Os meios atuais para identificar o Alzheimer incluem tomografias que expõem o paciente à radiação ou coletas de sangue que requerem punção lombar para obter líquido cefalorraquidiano.
O exame de urina surge neste contexto como algo não invasivo e barato.
O biomarcador de Alzheimer estudado pelos pesquisadores chineses é o ácido fórmico, um produto metabólico do formaldeído, este último já anteriormente investigado por sua relação com a doença.

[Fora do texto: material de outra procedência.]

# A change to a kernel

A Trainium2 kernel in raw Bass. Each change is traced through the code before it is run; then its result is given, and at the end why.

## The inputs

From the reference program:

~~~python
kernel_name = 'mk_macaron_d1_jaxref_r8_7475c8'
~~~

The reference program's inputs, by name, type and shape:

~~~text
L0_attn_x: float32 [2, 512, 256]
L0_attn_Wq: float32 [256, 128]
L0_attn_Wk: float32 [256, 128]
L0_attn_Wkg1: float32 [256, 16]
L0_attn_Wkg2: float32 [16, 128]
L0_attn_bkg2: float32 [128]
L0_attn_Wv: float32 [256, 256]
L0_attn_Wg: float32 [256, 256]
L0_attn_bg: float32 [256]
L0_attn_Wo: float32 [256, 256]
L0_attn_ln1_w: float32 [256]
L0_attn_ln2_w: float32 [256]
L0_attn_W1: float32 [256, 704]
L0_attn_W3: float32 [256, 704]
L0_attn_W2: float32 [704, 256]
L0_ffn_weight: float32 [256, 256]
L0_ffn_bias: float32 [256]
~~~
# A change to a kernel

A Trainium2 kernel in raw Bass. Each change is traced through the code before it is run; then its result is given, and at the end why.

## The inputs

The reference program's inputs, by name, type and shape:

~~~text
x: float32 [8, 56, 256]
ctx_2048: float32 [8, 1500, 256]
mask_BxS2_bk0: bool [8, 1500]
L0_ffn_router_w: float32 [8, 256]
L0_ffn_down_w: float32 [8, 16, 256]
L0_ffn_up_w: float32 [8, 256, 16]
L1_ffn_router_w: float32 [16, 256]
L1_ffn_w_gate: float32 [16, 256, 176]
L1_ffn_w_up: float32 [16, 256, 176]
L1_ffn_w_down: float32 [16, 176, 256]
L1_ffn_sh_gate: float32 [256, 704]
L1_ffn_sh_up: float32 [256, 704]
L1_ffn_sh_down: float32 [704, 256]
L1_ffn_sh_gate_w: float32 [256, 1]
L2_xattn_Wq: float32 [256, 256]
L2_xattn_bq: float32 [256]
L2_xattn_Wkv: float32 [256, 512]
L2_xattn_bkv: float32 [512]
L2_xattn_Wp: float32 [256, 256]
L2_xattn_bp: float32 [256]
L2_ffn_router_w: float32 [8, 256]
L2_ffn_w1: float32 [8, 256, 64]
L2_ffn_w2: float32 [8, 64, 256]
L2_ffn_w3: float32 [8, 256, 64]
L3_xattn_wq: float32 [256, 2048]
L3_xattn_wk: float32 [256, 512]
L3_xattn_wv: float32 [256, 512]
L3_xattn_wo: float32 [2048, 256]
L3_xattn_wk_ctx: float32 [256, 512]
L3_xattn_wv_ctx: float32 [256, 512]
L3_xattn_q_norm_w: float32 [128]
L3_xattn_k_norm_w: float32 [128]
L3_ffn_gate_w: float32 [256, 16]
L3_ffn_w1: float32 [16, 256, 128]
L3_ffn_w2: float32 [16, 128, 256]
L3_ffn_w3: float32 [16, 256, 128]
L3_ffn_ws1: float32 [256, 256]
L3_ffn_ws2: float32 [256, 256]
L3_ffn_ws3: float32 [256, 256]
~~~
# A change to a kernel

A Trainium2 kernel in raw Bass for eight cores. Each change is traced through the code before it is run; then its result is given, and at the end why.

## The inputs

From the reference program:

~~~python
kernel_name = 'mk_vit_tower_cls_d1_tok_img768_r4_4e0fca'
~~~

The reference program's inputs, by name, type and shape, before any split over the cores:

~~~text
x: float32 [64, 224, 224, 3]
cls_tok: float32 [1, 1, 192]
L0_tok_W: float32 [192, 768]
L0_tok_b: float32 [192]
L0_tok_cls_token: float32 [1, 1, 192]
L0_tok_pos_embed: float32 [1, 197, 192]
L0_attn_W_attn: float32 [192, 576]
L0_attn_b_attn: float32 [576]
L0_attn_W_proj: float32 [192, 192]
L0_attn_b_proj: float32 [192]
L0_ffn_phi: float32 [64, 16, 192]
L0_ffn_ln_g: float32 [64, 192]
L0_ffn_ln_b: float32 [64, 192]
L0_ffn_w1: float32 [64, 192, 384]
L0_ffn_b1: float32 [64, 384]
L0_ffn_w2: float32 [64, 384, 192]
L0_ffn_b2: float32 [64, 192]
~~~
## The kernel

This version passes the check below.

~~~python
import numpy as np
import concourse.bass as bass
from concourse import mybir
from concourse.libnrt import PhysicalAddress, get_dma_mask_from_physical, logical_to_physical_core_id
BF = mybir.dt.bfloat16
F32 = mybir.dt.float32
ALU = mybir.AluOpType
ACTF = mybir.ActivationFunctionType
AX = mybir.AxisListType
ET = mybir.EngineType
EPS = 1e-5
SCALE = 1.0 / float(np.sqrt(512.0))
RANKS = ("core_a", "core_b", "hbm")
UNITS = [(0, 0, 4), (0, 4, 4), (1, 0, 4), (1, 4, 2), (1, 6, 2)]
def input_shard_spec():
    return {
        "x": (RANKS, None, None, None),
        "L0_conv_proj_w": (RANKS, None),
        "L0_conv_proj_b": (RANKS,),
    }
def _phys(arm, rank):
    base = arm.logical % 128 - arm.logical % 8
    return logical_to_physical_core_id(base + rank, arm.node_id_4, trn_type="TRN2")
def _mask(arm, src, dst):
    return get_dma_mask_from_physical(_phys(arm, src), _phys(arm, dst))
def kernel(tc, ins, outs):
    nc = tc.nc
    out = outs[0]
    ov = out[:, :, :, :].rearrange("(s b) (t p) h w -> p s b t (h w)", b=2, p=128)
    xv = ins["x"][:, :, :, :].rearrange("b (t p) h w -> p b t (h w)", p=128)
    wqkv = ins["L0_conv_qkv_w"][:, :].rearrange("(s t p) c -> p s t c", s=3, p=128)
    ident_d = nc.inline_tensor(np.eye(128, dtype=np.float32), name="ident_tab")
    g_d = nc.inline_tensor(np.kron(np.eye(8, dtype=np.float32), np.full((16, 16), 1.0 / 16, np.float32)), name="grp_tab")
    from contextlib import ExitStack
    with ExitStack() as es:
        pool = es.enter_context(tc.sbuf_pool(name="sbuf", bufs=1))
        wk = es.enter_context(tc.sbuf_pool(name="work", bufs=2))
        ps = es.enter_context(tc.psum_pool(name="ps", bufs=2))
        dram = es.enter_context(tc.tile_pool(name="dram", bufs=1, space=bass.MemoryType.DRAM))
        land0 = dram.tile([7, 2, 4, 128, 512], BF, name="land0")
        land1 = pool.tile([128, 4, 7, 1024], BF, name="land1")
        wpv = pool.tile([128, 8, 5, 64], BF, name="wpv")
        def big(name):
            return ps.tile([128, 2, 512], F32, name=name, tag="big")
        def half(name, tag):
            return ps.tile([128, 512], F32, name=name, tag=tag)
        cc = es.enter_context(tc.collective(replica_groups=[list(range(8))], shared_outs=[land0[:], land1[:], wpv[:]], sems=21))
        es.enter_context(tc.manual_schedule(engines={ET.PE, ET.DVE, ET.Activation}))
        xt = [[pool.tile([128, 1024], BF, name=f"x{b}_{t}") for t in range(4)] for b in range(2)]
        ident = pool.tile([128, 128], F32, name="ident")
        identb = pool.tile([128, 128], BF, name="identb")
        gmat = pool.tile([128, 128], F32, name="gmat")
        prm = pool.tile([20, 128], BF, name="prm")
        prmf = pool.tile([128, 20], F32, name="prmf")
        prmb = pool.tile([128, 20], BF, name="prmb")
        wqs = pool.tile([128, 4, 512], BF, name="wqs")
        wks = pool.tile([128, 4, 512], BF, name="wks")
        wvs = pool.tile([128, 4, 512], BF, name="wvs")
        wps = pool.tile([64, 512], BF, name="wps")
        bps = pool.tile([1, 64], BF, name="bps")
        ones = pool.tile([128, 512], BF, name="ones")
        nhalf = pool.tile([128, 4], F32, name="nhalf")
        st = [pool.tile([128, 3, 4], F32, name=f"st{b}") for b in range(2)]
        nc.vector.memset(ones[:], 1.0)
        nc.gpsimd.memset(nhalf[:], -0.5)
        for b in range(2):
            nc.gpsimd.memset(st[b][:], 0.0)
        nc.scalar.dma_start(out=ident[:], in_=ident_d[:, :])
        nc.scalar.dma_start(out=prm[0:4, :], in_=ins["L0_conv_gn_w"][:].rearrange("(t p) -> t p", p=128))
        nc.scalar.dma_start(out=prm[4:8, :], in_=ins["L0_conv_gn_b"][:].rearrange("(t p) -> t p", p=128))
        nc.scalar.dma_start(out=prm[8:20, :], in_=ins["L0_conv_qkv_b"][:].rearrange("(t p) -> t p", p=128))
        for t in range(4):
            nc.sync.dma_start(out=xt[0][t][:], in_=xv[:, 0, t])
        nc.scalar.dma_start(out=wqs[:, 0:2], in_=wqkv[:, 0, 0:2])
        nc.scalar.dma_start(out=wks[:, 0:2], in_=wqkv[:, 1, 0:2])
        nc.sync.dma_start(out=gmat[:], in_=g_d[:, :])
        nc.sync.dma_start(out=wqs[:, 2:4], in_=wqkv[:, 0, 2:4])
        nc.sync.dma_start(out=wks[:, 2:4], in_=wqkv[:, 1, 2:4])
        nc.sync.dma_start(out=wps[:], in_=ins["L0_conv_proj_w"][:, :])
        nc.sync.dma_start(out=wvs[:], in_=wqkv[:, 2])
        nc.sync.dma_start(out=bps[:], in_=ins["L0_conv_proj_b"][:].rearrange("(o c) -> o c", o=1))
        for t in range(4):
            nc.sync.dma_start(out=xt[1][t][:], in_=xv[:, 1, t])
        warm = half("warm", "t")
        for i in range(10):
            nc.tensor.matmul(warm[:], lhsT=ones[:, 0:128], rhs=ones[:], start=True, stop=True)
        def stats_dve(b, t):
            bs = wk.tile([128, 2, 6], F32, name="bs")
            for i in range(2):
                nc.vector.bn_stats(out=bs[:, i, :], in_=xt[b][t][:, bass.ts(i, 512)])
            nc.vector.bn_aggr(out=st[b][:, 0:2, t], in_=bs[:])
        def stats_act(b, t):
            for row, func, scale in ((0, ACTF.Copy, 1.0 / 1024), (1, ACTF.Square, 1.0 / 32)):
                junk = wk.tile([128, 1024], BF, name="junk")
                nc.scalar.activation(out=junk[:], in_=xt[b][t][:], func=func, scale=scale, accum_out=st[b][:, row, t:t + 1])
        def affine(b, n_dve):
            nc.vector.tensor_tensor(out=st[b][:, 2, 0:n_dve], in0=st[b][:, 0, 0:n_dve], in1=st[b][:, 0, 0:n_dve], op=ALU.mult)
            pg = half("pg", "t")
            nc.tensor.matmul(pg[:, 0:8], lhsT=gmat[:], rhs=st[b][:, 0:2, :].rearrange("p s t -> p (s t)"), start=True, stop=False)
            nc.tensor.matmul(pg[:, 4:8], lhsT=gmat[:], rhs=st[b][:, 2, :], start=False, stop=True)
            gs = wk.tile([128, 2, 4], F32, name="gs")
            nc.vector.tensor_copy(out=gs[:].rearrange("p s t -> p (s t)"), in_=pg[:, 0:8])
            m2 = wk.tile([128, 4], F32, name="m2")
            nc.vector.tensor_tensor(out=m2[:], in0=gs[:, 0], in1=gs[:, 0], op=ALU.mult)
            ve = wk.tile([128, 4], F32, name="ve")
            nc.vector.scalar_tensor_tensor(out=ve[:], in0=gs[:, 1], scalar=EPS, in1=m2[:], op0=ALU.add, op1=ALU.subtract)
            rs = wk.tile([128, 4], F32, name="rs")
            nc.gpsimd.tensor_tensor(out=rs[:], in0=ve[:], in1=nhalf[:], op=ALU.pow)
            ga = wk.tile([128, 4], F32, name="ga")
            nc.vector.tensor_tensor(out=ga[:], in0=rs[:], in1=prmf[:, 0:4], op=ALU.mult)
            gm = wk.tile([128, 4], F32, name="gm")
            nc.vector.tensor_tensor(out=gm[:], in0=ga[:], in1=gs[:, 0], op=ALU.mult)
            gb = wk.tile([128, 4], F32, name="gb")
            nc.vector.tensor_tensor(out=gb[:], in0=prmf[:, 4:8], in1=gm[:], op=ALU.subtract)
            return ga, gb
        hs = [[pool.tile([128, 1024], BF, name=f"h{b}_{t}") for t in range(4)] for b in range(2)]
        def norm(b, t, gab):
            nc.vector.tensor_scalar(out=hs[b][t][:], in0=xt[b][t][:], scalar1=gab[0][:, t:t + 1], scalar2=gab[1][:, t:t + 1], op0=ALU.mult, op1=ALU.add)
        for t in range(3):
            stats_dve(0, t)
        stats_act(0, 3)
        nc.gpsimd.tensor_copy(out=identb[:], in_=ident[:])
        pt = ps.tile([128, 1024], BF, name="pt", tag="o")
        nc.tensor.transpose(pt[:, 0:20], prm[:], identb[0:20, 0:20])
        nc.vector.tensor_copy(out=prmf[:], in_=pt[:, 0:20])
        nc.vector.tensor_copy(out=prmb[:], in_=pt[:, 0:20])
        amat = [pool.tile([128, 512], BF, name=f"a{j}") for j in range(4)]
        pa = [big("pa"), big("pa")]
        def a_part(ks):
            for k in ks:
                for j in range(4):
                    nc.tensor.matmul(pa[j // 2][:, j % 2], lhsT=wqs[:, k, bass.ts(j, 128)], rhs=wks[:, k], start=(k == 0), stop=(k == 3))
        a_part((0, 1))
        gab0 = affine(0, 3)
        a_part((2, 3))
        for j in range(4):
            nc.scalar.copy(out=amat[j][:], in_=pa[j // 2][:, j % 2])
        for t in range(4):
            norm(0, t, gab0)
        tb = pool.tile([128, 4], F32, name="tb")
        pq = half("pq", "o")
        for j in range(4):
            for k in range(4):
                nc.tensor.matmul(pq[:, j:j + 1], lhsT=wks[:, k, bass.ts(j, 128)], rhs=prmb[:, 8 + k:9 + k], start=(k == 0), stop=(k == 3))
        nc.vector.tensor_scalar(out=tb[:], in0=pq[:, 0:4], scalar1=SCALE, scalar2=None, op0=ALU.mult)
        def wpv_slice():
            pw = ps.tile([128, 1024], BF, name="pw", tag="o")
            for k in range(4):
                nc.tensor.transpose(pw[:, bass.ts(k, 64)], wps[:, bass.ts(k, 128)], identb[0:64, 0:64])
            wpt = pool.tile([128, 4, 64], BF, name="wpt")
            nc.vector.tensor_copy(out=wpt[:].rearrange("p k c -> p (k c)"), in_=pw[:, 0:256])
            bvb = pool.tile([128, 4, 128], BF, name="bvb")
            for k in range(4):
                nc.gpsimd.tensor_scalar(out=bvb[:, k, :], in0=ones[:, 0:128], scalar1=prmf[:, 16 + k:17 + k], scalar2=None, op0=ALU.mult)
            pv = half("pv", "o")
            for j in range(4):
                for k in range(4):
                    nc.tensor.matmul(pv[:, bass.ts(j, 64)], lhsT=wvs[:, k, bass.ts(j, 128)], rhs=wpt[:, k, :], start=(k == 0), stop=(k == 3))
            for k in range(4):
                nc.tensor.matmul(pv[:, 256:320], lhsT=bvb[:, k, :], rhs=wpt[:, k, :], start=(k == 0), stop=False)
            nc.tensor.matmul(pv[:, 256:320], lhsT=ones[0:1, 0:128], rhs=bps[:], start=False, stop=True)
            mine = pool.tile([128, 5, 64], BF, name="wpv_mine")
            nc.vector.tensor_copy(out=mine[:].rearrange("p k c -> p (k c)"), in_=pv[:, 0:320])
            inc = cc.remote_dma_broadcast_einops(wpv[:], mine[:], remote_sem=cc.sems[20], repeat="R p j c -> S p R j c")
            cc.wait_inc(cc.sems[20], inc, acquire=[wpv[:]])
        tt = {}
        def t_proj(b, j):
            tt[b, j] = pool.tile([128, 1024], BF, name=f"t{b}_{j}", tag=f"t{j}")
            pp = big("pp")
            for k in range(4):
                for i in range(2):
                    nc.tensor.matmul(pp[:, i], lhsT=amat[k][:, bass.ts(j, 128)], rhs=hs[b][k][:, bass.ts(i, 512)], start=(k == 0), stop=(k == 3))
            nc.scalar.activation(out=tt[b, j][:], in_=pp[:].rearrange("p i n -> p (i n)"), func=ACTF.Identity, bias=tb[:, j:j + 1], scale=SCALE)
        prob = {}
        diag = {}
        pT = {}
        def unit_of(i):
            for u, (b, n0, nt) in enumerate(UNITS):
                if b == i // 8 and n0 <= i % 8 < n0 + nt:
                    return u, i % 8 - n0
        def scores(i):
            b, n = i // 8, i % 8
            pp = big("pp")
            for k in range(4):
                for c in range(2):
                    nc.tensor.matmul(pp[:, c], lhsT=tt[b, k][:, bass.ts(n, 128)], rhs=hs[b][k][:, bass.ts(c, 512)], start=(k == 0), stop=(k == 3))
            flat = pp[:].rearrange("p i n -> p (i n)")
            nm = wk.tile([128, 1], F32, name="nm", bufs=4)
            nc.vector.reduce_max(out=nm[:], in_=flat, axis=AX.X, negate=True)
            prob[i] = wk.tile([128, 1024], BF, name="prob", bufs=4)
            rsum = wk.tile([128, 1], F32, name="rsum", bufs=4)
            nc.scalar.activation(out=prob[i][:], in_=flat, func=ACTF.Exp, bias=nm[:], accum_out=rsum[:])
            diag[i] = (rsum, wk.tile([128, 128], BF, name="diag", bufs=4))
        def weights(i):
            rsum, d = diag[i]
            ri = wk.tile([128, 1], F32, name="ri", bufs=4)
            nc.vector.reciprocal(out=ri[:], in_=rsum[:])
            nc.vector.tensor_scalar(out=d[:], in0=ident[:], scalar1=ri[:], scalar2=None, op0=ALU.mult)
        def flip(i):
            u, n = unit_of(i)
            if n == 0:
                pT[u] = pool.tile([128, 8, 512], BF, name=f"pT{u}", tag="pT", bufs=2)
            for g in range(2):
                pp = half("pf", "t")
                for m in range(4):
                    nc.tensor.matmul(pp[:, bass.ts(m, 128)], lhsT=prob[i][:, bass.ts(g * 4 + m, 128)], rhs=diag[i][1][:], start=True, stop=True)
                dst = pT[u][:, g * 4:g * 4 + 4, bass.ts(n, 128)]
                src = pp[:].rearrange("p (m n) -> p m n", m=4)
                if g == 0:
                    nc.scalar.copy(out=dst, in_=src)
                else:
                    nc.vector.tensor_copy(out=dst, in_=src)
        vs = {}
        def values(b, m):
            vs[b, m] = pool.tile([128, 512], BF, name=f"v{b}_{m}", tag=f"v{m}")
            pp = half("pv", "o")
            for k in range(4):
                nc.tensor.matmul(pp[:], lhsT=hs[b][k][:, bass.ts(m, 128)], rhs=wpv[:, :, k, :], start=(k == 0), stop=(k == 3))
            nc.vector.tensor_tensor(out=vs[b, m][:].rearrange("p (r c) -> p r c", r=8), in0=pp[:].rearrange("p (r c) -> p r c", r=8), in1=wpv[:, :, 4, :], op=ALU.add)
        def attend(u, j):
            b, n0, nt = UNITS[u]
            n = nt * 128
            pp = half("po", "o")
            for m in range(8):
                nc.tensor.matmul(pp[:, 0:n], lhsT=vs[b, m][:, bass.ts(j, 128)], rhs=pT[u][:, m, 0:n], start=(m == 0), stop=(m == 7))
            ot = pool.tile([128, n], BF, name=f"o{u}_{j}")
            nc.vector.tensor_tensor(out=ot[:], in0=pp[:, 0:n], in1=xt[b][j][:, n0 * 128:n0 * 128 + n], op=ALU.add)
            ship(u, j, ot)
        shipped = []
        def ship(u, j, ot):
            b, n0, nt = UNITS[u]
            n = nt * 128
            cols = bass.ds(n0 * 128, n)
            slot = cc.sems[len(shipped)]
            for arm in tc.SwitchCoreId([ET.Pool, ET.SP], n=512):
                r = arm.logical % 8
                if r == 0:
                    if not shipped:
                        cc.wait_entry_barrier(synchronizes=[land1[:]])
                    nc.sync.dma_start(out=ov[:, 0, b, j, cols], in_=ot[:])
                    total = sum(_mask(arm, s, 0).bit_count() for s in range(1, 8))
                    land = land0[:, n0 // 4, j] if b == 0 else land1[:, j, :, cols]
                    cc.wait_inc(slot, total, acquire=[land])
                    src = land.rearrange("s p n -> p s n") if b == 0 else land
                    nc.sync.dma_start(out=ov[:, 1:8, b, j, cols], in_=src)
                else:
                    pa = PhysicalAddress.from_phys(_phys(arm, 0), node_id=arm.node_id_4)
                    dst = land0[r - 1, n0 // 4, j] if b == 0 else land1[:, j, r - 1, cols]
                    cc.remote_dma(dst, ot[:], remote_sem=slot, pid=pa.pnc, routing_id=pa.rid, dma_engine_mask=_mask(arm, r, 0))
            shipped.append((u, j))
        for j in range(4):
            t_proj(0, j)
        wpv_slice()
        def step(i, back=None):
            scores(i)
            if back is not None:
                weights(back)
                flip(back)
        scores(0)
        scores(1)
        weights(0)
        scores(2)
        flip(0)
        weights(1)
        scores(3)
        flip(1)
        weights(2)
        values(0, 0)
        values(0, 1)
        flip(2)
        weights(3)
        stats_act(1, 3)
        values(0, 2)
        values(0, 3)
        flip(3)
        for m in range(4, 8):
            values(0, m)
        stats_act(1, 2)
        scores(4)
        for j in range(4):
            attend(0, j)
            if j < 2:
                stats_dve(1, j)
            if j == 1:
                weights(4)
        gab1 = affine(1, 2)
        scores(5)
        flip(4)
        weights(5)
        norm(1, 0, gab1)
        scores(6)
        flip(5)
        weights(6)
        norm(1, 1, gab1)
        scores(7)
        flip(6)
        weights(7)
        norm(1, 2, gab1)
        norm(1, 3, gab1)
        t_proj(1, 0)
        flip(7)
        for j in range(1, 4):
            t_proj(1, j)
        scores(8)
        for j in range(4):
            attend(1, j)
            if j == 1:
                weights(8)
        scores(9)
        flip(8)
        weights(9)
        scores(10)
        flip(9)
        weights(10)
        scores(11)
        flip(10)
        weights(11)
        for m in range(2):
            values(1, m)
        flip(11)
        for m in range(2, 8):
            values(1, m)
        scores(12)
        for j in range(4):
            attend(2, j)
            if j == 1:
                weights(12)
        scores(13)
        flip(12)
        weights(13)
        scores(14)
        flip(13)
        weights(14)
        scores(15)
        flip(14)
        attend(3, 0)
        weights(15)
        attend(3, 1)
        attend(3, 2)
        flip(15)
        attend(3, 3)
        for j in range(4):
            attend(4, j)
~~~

No estudo, foram recrutadas 574 pessoas saudáveis com cognição normal ou com diferentes graus de progressão do Alzheimer – de declínio cognitivo subjetivo a doença completa.
Foram analisadas as amostras de urina de todos, além de eles terem passado por avaliações psicológicas.
Nas amostras de urina, os cientistas observaram que os níveis de ácido fórmico eram significativamente mais elevados nos pacientes com Alzheimer, em comparação com os saudáveis.
Também notou-se que o ácido fórmico era mais alto mesmo naqueles em que a doença ainda não dava sinais de progressão.
Os autores do estudo compararam os resultados das urina com exames de sangue que também identificam biomarcadores de Alzheimer e concluíram que os primeiros tinham mais precisão em identificar a doença em estágios iniciais.
'O ácido fórmico urinário mostrou uma excelente sensibilidade para triagem precoce de Alzheimer. A detecção de biomarcadores de Alzheimer na urina é conveniente e econômica, e deve ser realizada durante exames físicos de rotina em idosos', afirmam.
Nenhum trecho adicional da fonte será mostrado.